Posterior a ese momentáneo flashback que me trajo a la memoria todas experiencias multisensoriales vividas al lado de Xavier Guzmán, crucé las enormes puertas de esa residencia a la que por primera vez accedía, asumía que, teniendo al menos treinta y tres años, Xavi había abandonado la hermosa casa de don Román ubicada en las costas de la ciudad para desenvolverse por sí mismo como todos algún día. Con el paso de los años, muchos me otorgaron la buena nueva, Xavi se había especializado en psiquiatría consiguiendo el estatus y reconocimiento que desde siempre alucinó en sus mejores ensoñaciones; todavía cursando mis años en la facultad, me sorprendió, para bien, su gran deseo de contribuir con la salud metal de cada comunidad, la misma que, todavía en la actualidad, se hallaba olvidada y venida a menos por el poco interés gubernamental al que estamos expuestos.

Vivíamos en una sociedad de mierda, y había que afrontarlo.

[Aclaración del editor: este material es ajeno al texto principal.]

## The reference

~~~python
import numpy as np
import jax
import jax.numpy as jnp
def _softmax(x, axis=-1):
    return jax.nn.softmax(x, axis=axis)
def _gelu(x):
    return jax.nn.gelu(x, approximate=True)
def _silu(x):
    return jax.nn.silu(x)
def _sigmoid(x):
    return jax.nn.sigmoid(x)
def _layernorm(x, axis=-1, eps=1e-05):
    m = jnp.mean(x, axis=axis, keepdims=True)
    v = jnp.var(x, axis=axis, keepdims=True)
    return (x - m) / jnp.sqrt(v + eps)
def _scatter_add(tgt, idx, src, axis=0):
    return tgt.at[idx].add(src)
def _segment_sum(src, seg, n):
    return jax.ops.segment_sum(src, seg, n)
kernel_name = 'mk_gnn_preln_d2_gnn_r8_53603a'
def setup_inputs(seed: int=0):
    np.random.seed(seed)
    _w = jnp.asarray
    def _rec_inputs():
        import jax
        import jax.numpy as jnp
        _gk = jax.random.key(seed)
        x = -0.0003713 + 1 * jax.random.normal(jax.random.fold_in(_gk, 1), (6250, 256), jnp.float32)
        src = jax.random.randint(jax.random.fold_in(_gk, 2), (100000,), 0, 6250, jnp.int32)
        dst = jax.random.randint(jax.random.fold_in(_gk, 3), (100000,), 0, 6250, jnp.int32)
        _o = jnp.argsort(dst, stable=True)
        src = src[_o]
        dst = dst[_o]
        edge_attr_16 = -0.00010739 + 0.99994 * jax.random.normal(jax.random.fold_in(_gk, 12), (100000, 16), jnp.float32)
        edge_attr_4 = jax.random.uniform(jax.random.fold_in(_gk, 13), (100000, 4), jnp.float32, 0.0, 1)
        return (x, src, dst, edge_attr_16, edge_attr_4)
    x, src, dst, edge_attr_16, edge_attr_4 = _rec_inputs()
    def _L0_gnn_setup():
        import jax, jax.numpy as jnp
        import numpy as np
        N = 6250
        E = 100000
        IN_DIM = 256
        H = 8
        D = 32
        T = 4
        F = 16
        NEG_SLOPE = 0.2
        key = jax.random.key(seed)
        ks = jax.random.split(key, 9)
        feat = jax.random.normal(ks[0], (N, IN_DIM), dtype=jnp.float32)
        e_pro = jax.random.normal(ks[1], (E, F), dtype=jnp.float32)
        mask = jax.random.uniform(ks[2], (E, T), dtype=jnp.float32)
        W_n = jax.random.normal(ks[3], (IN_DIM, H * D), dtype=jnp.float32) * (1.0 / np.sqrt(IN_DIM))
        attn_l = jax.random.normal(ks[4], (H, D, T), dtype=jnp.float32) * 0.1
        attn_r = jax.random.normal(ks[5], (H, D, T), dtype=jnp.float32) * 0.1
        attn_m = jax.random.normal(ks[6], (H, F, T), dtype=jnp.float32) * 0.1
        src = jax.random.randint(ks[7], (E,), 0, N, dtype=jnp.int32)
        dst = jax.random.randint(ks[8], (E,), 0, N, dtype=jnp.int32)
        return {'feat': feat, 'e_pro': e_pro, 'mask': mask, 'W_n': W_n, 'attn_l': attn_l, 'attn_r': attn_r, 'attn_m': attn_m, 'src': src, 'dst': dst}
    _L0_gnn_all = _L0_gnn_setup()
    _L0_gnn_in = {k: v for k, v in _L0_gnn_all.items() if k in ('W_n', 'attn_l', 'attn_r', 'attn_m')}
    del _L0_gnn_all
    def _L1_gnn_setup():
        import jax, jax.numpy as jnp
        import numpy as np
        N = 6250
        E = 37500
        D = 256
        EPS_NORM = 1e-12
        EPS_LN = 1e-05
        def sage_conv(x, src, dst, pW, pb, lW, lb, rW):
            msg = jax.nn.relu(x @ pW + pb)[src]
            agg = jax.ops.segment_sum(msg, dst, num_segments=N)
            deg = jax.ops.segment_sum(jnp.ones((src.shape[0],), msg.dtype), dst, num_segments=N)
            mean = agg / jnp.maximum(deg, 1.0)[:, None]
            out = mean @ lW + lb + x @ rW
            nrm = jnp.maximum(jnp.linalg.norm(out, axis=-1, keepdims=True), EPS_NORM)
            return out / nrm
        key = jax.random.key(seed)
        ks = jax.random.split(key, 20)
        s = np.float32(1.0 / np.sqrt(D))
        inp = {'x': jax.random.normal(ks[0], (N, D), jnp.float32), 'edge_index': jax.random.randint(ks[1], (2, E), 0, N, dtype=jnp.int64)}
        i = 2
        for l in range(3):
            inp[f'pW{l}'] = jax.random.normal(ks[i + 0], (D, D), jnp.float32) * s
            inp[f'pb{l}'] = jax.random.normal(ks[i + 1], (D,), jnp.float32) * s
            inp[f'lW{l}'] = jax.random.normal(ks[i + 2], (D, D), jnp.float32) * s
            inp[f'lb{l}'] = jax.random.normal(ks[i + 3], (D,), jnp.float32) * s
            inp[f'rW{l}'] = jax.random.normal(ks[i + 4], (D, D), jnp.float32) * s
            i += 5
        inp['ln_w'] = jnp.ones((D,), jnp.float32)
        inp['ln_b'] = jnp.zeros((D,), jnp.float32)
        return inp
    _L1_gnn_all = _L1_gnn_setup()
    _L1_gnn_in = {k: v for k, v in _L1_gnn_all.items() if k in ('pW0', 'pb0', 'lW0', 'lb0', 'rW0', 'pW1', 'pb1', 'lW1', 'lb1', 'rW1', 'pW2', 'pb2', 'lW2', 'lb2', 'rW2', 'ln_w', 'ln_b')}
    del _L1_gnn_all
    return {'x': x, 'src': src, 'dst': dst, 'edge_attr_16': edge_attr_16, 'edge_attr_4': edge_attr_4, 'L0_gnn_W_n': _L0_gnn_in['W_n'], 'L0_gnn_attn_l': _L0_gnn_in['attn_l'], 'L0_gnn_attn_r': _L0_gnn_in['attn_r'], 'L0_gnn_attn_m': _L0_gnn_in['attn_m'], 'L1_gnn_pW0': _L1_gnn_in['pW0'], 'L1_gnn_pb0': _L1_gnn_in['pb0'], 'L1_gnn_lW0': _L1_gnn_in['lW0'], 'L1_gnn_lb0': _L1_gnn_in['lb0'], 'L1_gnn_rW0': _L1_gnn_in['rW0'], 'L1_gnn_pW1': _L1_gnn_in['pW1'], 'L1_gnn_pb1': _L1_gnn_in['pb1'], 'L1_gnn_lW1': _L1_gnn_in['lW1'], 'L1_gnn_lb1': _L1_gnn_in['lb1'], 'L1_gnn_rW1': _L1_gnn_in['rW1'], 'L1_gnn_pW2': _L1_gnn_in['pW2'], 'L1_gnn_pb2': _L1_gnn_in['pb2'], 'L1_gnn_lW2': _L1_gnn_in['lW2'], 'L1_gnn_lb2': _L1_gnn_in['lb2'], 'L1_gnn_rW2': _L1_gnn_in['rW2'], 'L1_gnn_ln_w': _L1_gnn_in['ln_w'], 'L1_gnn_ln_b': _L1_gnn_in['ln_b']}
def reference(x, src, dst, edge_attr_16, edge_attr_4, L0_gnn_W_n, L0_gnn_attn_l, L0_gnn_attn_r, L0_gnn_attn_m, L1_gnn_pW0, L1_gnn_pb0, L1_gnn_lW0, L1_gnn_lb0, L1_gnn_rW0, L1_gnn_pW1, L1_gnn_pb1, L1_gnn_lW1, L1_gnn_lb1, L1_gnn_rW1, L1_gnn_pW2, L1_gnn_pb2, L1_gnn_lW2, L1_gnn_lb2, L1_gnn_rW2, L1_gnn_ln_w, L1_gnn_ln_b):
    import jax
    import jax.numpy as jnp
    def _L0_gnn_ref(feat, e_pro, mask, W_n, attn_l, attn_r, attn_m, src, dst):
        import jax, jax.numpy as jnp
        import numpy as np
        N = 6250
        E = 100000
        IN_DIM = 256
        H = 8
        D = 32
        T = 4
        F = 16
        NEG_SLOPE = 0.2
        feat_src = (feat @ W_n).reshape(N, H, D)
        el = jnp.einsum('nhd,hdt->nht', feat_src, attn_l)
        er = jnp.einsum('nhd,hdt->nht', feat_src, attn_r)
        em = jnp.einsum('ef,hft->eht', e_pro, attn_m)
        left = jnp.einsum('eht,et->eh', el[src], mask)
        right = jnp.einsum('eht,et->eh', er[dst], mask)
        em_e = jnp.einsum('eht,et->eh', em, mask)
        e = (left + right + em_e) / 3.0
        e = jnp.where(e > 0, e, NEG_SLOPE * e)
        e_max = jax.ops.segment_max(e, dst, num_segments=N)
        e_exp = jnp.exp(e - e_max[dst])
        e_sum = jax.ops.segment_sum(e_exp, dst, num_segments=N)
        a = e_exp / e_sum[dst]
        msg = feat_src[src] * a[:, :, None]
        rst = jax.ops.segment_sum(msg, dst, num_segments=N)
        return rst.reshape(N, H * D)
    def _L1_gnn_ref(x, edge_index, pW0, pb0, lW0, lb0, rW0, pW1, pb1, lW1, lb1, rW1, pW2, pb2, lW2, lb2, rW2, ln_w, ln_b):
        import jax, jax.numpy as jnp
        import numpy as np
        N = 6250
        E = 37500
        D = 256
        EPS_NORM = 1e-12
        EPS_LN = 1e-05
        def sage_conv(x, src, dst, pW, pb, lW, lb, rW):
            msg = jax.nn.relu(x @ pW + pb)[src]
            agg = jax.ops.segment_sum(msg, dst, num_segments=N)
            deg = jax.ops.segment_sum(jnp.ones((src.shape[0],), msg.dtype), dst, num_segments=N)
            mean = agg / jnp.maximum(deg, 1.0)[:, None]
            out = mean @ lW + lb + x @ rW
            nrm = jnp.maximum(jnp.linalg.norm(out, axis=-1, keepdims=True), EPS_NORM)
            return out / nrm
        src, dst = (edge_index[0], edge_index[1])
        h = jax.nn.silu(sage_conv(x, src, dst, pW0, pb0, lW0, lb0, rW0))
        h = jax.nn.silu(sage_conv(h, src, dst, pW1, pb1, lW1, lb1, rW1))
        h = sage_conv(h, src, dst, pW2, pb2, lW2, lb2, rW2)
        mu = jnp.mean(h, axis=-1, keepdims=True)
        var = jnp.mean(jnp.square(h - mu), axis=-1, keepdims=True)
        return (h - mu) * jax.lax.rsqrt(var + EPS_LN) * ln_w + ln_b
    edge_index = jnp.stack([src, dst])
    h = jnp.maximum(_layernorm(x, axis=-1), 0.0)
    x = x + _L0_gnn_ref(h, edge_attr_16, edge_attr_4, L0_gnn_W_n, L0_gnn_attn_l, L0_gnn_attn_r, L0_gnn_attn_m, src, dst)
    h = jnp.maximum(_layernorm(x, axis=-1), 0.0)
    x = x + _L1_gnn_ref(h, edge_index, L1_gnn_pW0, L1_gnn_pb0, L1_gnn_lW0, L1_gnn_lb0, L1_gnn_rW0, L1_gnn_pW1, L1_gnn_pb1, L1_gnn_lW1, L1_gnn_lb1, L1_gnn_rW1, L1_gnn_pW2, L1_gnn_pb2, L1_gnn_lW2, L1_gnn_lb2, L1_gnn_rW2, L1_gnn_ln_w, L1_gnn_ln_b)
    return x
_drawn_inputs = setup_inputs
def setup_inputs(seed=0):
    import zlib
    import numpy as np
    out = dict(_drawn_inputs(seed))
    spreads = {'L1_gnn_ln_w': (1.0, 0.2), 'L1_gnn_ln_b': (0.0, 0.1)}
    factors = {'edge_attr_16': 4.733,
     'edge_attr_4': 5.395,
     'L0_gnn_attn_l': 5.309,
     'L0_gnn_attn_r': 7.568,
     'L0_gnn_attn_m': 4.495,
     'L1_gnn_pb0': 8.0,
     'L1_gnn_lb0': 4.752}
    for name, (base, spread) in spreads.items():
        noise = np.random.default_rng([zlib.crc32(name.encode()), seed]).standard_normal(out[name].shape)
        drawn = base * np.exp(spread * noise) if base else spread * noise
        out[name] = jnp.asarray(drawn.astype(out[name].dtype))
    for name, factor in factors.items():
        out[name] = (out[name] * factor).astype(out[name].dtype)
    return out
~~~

Muerte, quien aún me acompañaba con recelo, y yo marchamos con diligencia por el jardín de abundantes geranios y escasas amapolas, atravesando un caminito de piedra tallado muy semejante al pavimento que ornamentaba la calle, las fracciones de rocas parecían afianzarse la una con la otra a la perfección; sin embargo, entre éstas, la madre naturaleza exigía su lugar mostrándose parvos rezagos de pasto que, acucioso, ascendía buscando algunos rayos de sol que le posibilitaran nutrirse. Una segunda portería, esta vez de translucido cristal, y un ventanal oculto tras persianas grises, nos daban la bienvenida a esa espaciosa y rectangular sala. Decenas de diplomas, con millones de sellos y firmas, propios de su especialidad, colgaban enmarcados en bronce pulido, decorando cada rincón mientras estos dejaban, a duras penas, un atisbo del azul de la pared escaparse por las esquinas. En el centro del lugar, un escritorio con dos butacas revestidas de cuero negro frente a sí, lapiceros y rumas de papelillos por doquier, además de una modernísima MacBook al lado derecho; hacia la izquierda, un futón beige que fungía como clásico diván para sus pacientes en el improvisado consultorio que Xavier había montado en el salón principal de su vivienda.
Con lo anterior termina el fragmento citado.